Parallel import rules: How the ALP/Greens oppose cheap books

by on 31 January, 2011

Over the weekend, I bought five new hardcover books plus series 1-5 of The Wire plus series 5 of Boston Legal from an English web retailer.  These items came to a mere £86 (about $140).  The most expensive item was The Wire, which cost £39. 

I took a look at Dymocks bestseller list and I did a comparison with (I have converted the figures to Australian dollars)

  • Vampire Academy 06 Last Sacrifice (No. 1 on Dymocks bestseller list) – $19.95 (Dymocks), $11.80 (Amazon)
  • Life by Keith Richards (No 2. on Dymocks bestseller list) – $49.99 (Dymocks), $12.80 (Amazon)
  • The Fry Chronicles by Stephen Fry (No 3. on Dymocks bestseller list) – $39.95 (Dymocks), $12.45 (Amazon)

Even when including postage, purchases are substantially cheaper. 

In Australia, I've given up purchasing books or DVDs from my local store.  With services such as The Book Depository and Amazon, it became apparent that I could order from overseas (without paying postage in many cases) and I would still be saving. 

Why does Australia have one of the least competitive publishing markets in the world?

In the early-2000s, the Howard Government removed 'parallel import' restrictions on CDs and many other products.  'Parallel imports' refer to the imports of genuine products at a lower price which are produced overseas without the permission of the intellectual property producer.   The effect in the CD market was to push prices downwards (Have a look at Peter Costello's article on the issue and The Age on the parallel importation of liquor). 
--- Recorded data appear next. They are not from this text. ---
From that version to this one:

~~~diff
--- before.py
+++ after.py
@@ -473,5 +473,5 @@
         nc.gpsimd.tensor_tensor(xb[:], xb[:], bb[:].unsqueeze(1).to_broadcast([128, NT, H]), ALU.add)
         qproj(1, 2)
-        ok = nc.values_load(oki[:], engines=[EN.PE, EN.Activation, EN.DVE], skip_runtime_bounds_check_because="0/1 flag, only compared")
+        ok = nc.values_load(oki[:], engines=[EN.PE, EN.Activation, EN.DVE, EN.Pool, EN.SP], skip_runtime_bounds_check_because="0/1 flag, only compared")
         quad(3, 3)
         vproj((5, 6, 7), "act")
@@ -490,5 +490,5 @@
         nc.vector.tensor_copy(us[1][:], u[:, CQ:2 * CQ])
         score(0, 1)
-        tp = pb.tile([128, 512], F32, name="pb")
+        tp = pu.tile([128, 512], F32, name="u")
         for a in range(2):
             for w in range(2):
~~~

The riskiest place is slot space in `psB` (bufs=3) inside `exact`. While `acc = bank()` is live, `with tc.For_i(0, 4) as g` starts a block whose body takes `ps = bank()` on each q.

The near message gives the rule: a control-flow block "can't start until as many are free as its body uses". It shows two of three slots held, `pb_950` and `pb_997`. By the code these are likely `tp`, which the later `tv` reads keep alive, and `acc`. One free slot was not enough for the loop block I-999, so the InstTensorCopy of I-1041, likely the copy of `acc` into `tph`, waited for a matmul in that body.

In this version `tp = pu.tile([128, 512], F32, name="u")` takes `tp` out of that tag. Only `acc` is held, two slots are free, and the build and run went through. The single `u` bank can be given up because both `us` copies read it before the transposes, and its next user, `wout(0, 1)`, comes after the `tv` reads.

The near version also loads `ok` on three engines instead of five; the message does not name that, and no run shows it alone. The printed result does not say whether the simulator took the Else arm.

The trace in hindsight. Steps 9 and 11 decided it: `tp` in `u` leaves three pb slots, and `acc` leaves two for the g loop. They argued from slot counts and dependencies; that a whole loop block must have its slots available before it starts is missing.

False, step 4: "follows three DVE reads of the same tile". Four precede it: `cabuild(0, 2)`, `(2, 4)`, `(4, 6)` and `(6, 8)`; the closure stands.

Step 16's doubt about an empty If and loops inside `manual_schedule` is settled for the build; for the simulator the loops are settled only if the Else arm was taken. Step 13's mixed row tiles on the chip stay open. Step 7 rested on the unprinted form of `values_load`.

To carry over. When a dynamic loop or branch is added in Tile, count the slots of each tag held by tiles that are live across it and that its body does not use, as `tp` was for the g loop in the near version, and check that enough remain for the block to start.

The prohibition on parallel imports still applies to books.  The Productivity Commission recommended that parallel import restrictions be removed from books.  Typically, this has not happened yet because Labor/Greens refuses to support legislation removing restrictions. If you want to read more, Tim Wilson at the IPA wrote a paper on this topic several years ago.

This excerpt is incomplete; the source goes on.